### INPUT DATA:

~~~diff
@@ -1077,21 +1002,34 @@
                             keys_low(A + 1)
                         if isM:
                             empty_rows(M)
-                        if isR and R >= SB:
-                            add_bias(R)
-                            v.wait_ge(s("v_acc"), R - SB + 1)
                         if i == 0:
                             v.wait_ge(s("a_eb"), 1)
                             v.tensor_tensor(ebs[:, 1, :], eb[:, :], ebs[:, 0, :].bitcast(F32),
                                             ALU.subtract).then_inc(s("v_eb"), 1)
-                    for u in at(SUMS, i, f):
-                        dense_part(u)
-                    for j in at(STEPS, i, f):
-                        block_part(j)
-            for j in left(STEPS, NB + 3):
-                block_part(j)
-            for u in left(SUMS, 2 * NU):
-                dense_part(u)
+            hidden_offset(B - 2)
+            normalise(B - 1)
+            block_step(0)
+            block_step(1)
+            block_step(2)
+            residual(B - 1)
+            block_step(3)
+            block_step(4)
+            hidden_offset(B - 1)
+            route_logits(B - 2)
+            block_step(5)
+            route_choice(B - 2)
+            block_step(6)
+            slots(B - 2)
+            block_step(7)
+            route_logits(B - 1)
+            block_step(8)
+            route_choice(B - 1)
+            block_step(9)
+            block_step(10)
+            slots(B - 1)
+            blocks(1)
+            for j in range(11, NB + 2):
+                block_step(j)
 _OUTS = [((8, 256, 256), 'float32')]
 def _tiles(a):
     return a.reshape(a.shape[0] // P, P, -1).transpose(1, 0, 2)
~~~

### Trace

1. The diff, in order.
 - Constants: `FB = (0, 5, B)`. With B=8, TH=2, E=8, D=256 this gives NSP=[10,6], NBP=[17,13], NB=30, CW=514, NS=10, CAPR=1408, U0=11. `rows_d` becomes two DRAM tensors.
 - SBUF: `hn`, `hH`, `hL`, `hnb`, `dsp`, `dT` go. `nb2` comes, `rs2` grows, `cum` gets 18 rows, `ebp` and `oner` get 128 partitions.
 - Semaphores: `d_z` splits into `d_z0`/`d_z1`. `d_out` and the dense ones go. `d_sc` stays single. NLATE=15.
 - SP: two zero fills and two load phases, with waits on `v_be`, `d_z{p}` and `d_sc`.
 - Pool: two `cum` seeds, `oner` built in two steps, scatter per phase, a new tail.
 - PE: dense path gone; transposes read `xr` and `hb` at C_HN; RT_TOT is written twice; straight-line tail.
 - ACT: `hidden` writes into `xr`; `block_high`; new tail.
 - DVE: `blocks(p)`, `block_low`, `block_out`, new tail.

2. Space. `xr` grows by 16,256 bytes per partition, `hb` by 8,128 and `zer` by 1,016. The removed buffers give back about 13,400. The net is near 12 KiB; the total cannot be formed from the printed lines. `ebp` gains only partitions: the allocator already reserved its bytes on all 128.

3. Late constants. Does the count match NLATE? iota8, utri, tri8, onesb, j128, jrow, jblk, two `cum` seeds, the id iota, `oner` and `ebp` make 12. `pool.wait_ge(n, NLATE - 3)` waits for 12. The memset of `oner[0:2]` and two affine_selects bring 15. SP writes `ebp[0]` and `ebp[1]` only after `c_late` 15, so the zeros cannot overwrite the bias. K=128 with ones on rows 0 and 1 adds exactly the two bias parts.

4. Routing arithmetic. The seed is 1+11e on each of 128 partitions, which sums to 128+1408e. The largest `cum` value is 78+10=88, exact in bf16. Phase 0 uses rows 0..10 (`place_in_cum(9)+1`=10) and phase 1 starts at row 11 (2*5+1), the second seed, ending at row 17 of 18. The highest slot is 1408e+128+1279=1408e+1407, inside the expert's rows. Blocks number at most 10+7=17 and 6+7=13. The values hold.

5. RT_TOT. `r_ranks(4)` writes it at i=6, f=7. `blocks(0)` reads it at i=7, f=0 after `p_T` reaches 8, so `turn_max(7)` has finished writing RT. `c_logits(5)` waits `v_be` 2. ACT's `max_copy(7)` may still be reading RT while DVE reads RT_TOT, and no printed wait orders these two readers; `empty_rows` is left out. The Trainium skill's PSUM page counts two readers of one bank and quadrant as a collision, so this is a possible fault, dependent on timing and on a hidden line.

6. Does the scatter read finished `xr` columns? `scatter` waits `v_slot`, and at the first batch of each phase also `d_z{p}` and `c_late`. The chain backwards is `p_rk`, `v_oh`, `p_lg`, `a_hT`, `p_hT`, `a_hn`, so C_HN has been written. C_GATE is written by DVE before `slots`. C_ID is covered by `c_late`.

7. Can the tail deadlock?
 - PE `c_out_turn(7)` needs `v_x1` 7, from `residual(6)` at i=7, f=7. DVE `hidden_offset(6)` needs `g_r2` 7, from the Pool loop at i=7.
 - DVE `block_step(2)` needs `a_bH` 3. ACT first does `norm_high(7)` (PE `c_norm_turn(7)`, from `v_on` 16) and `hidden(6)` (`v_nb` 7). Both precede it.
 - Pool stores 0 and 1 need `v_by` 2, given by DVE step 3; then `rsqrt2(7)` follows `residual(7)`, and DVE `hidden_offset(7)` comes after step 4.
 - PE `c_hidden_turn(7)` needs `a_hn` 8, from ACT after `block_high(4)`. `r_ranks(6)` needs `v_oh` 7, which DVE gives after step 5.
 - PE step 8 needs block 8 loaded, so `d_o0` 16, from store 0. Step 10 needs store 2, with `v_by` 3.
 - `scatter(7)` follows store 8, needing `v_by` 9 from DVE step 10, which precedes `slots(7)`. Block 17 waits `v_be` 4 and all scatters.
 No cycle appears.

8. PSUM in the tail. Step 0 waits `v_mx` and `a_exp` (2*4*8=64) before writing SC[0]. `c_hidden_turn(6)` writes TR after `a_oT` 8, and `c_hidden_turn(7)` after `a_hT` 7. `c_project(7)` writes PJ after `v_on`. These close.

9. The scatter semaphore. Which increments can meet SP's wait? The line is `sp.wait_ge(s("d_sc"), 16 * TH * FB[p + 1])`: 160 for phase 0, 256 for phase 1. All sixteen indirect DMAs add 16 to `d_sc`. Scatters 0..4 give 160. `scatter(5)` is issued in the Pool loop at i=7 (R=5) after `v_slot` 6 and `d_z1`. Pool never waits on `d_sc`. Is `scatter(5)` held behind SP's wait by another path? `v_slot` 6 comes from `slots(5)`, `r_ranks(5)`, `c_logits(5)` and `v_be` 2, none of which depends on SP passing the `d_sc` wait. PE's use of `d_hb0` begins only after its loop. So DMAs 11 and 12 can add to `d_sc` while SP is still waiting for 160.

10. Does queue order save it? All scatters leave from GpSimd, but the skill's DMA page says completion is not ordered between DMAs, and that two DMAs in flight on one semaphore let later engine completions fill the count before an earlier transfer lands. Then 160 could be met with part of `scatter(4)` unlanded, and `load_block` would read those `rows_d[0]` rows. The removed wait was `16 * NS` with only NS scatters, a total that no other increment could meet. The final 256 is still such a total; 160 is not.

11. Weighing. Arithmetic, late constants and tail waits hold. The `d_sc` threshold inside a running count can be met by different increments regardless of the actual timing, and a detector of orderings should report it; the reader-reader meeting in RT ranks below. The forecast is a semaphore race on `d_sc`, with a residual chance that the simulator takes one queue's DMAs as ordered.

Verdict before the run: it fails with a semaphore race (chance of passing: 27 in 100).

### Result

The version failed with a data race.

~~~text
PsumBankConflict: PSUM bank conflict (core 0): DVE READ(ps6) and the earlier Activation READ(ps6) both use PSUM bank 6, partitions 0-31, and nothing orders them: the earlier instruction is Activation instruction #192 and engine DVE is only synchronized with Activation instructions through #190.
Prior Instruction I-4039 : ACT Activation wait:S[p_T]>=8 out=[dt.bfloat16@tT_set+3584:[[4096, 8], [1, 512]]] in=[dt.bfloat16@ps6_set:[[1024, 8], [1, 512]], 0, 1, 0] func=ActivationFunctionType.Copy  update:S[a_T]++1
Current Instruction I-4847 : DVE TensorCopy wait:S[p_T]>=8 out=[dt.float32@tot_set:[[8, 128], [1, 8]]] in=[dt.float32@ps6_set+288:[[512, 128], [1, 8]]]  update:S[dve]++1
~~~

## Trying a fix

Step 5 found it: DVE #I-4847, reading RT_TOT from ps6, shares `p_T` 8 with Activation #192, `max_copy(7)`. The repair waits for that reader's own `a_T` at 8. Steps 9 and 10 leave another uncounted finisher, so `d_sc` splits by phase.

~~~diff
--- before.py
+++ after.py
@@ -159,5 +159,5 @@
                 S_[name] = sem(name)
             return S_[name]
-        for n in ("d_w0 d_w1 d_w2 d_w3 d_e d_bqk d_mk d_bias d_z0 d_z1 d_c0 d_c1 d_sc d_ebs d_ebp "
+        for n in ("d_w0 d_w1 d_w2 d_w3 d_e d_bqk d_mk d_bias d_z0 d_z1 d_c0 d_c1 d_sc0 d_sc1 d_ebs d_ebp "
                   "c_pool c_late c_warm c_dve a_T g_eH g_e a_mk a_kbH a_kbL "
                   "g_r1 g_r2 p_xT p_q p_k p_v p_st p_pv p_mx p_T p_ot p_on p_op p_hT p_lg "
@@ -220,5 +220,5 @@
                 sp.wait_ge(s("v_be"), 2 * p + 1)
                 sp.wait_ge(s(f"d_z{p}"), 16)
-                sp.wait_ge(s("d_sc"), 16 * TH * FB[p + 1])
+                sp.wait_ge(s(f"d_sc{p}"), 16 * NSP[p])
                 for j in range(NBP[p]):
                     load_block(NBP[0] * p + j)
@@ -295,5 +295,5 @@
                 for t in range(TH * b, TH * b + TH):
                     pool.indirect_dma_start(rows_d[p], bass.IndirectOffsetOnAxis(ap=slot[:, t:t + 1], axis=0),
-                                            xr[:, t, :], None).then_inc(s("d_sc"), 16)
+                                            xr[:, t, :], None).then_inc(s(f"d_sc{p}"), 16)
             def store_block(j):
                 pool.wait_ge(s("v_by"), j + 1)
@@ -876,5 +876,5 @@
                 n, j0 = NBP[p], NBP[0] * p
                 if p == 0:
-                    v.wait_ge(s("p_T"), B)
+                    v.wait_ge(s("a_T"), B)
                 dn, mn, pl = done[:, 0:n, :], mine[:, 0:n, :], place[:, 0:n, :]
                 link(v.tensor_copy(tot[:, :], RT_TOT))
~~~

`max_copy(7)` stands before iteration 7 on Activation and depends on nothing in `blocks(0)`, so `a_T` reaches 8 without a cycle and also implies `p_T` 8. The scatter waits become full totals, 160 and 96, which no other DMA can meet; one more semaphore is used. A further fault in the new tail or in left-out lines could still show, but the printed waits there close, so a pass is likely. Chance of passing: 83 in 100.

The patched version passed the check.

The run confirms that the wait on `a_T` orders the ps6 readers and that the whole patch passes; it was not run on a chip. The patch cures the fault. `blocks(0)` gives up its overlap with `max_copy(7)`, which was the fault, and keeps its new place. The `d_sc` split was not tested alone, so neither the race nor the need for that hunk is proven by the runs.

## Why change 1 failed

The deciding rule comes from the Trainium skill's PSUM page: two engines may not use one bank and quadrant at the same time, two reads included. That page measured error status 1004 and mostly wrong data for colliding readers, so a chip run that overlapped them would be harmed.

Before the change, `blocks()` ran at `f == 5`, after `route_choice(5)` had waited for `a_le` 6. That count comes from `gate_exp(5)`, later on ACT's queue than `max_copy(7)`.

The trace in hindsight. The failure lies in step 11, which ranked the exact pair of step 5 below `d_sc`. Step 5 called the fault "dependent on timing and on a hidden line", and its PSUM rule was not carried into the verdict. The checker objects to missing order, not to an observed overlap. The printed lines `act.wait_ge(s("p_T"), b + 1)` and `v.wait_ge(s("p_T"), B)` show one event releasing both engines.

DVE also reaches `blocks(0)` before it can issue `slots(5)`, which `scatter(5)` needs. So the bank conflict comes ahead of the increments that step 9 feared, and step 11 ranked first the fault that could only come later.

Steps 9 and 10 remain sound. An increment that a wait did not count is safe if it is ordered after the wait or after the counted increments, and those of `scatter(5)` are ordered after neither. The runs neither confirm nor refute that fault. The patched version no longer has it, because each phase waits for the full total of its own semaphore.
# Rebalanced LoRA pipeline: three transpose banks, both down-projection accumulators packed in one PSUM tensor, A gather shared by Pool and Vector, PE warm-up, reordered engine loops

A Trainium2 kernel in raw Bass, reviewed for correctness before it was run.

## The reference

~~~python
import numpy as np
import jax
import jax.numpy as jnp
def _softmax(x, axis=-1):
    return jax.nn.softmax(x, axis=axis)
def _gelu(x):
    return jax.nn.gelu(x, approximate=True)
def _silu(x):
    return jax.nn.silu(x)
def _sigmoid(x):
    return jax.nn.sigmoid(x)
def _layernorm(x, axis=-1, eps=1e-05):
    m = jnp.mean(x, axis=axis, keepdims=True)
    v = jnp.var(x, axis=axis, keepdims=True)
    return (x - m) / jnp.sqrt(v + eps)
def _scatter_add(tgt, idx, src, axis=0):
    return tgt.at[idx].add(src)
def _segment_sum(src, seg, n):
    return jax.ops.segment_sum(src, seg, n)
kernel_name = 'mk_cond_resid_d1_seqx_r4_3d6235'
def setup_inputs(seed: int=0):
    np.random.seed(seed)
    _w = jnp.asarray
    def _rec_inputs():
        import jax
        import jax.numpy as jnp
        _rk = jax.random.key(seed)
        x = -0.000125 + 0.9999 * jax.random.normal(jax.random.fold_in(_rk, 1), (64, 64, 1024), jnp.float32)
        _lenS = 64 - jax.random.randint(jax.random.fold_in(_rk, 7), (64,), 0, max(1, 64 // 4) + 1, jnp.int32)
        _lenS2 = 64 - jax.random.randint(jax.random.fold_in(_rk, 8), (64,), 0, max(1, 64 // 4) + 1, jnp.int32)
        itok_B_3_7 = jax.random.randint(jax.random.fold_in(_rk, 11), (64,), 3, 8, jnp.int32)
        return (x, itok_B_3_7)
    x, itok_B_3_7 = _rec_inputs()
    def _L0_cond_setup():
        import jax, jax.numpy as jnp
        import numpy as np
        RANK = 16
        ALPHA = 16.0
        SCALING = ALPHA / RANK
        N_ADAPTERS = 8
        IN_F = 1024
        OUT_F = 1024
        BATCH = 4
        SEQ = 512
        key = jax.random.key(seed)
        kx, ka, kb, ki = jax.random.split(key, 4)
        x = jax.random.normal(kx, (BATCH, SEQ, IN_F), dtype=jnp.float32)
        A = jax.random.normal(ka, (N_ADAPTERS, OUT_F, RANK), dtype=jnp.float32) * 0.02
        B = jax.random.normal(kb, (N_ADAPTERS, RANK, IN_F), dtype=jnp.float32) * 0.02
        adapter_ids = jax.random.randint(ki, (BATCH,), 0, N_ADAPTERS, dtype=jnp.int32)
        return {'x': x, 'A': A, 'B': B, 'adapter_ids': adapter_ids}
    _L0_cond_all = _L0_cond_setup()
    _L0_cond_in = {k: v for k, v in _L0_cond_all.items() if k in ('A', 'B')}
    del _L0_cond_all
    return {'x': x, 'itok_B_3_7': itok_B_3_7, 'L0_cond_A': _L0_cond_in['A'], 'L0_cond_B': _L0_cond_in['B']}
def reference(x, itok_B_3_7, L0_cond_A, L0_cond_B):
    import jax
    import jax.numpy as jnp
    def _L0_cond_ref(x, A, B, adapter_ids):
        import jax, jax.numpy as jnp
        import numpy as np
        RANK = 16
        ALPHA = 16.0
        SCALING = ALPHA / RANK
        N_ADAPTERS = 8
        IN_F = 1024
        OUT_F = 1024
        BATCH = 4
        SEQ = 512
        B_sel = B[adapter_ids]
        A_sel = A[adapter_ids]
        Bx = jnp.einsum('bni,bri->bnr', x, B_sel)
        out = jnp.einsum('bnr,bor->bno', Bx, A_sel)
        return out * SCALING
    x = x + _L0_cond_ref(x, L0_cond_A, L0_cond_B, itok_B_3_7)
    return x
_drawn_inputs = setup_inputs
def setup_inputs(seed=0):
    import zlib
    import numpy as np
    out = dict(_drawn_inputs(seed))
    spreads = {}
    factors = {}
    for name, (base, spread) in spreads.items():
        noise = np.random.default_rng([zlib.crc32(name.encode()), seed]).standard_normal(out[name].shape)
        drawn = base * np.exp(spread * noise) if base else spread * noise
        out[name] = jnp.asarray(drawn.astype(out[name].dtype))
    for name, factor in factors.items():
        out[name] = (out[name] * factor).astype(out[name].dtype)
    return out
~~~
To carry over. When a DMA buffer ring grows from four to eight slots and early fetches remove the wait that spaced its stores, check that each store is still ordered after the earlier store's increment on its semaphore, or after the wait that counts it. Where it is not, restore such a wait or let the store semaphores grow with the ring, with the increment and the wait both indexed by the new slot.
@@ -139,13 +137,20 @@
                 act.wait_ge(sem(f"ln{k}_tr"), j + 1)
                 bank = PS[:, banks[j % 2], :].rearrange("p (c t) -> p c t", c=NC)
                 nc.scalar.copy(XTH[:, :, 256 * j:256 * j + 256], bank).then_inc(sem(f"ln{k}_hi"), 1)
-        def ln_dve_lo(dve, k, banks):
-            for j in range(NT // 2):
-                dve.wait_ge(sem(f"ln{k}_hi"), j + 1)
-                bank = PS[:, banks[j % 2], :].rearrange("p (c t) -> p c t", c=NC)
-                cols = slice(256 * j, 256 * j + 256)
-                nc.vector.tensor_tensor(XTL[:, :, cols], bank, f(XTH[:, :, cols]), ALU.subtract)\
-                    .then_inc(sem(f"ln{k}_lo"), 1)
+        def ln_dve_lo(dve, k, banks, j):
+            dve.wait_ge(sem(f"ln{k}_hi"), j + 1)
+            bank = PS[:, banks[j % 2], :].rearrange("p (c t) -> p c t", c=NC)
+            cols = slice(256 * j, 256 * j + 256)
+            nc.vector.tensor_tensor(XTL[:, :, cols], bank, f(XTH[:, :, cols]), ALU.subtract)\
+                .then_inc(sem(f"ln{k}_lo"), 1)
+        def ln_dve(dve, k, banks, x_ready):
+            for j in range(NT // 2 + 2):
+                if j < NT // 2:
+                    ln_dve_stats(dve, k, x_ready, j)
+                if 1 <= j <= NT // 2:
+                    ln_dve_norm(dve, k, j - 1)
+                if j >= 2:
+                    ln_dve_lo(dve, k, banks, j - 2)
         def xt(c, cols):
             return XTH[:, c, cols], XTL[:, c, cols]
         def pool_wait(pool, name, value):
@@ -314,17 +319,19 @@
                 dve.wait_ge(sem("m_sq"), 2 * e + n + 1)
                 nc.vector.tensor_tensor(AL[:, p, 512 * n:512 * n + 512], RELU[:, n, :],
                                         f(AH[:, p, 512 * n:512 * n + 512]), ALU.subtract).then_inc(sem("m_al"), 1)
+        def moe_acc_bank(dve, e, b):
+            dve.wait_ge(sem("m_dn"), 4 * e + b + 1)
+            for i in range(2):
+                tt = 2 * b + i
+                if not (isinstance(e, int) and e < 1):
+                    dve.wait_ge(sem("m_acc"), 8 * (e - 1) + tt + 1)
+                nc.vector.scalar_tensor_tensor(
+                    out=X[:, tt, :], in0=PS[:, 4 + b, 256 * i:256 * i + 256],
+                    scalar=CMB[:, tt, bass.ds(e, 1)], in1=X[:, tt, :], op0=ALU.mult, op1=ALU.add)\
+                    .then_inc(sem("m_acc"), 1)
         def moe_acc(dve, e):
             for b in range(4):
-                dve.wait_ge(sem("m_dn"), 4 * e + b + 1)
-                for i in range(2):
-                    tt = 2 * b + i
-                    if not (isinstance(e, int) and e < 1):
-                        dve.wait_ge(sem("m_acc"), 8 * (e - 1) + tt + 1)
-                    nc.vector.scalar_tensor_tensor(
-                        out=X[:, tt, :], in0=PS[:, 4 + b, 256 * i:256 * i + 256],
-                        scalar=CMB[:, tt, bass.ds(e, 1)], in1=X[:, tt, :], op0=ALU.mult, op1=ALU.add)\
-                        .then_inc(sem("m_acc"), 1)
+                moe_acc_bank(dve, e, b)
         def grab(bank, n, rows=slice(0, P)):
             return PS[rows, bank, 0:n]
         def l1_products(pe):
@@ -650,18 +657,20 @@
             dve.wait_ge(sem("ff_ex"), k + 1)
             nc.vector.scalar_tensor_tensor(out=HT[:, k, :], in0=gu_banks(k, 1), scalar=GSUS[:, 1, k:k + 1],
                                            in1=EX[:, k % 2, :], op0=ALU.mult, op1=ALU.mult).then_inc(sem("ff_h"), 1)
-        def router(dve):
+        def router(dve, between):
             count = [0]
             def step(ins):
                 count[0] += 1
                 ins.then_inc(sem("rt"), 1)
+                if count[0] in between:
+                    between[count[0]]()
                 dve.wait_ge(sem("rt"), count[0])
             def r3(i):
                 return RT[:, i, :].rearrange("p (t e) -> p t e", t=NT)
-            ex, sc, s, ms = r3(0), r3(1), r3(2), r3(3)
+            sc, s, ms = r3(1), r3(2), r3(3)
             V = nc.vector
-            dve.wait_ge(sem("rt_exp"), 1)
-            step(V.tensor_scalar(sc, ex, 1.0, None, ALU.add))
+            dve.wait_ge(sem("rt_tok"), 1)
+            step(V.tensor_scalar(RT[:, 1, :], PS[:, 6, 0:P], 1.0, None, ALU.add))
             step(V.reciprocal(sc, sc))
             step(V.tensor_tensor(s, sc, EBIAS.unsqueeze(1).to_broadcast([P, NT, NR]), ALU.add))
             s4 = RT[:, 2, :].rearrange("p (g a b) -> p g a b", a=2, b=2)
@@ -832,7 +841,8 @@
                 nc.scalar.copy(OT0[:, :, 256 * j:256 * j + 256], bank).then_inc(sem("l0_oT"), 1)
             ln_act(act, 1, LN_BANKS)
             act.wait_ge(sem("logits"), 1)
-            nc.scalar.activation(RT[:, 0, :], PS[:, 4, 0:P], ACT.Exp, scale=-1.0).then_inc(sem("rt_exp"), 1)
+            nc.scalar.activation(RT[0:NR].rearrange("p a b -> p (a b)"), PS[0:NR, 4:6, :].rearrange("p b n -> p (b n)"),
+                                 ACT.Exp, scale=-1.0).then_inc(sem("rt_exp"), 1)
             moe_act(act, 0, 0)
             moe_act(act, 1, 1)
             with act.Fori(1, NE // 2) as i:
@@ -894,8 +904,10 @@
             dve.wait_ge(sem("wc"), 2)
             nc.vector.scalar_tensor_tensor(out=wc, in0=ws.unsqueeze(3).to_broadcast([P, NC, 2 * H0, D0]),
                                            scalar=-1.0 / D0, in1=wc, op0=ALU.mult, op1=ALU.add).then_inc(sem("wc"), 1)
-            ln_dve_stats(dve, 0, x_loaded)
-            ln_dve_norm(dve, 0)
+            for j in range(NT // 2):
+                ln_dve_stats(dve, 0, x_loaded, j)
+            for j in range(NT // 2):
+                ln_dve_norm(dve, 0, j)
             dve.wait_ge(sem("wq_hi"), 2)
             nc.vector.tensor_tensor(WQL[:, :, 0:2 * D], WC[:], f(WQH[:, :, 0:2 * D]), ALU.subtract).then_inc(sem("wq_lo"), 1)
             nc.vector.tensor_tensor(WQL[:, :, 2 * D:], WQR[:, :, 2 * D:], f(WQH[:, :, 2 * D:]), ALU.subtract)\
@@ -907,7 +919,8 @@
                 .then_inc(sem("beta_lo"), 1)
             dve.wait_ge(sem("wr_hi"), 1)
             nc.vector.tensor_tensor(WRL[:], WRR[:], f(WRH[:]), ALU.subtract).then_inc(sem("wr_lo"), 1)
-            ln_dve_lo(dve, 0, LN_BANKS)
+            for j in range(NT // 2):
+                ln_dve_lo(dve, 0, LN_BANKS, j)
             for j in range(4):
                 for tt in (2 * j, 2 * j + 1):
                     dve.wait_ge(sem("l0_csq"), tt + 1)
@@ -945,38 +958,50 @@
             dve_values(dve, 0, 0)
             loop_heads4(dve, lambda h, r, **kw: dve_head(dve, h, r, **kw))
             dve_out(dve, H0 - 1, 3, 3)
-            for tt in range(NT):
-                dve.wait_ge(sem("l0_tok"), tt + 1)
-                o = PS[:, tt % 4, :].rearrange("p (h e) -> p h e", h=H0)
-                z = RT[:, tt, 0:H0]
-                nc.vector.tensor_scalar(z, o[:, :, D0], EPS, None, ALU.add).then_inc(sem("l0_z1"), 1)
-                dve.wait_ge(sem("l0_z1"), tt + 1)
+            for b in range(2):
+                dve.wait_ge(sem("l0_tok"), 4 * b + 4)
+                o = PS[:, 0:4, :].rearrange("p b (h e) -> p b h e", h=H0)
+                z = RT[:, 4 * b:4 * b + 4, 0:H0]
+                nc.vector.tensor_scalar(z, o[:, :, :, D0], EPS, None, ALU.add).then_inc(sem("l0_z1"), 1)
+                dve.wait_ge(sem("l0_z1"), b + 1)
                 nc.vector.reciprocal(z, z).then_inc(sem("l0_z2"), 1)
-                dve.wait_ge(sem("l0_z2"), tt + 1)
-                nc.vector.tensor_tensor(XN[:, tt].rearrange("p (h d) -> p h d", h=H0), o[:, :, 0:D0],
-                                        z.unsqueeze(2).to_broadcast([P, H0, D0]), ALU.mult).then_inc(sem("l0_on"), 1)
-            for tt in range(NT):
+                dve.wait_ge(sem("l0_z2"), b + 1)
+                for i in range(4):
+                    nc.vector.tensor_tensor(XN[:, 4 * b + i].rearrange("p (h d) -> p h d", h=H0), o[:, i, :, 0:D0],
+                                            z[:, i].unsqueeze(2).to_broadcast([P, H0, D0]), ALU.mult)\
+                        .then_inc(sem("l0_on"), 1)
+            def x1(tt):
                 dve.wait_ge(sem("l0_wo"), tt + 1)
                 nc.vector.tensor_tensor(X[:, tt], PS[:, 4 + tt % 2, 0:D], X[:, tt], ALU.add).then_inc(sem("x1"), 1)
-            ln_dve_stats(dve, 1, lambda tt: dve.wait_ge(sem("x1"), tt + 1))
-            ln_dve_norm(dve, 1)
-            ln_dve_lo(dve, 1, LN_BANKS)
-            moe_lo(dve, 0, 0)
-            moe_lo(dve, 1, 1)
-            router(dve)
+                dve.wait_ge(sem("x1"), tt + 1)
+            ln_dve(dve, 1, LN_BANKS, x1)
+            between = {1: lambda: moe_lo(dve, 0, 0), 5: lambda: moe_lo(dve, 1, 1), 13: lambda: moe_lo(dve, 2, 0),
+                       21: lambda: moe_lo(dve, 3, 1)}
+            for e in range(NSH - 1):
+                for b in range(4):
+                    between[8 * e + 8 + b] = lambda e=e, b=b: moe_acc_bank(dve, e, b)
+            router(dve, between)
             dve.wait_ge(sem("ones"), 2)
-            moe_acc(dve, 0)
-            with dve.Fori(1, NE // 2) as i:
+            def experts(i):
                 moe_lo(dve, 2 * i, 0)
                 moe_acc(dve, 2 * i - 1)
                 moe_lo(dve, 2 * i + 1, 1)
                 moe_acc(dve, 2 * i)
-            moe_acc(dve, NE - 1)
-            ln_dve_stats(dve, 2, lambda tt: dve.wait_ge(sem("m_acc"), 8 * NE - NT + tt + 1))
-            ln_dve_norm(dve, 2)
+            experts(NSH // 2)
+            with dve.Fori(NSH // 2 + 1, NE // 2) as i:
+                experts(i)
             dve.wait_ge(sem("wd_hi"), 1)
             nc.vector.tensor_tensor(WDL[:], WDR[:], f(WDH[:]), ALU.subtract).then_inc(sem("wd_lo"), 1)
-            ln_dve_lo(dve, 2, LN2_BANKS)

### GOAL OF THE EXERCISE:
Retype only the lines above between the line with "4. Routing arithmetic." and the line with "- Pool stores", counting those two lines as well, and keep every character as it is.

### ANSWER BELOW:
4. Routing arithmetic. The seed is 1+11e on each of 128 partitions, which sums to 128+1408e. The largest `cum` value is 78+10=88, exact in bf16. Phase 0 uses rows 0..10 (`place_in_cum(9)+1`=10) and phase 1 starts at row 11 (2*5+1), the second seed, ending at row 17 of 18. The highest slot is 1408e+128+1279=1408e+1407, inside the expert's rows. Blocks number at most 10+7=17 and 6+7=13. The values hold.

5. RT_TOT. `r_ranks(4)` writes it at i=6, f=7. `blocks(0)` reads it at i=7, f=0 after `p_T` reaches 8, so `turn_max(7)` has finished writing RT. `c_logits(5)` waits `v_be` 2. ACT's `max_copy(7)` may still be reading RT while DVE reads RT_TOT, and no printed wait orders these two readers; `empty_rows` is left out. The Trainium skill's PSUM page counts two readers of one bank and quadrant as a collision, so this is a possible fault, dependent on timing and on a hidden line.

6. Does the scatter read finished `xr` columns? `scatter` waits `v_slot`, and at the first batch of each phase also `d_z{p}` and `c_late`. The chain backwards is `p_rk`, `v_oh`, `p_lg`, `a_hT`, `p_hT`, `a_hn`, so C_HN has been written. C_GATE is written by DVE before `slots`. C_ID is covered by `c_late`.

7. Can the tail deadlock?
 - PE `c_out_turn(7)` needs `v_x1` 7, from `residual(6)` at i=7, f=7. DVE `hidden_offset(6)` needs `g_r2` 7, from the Pool loop at i=7.
 - DVE `block_step(2)` needs `a_bH` 3. ACT first does `norm_high(7)` (PE `c_norm_turn(7)`, from `v_on` 16) and `hidden(6)` (`v_nb` 7). Both precede it.
 - Pool stores 0 and 1 need `v_by` 2, given by DVE step 3; then `rsqrt2(7)` follows `residual(7)`, and DVE `hidden_offset(7)` comes after step 4.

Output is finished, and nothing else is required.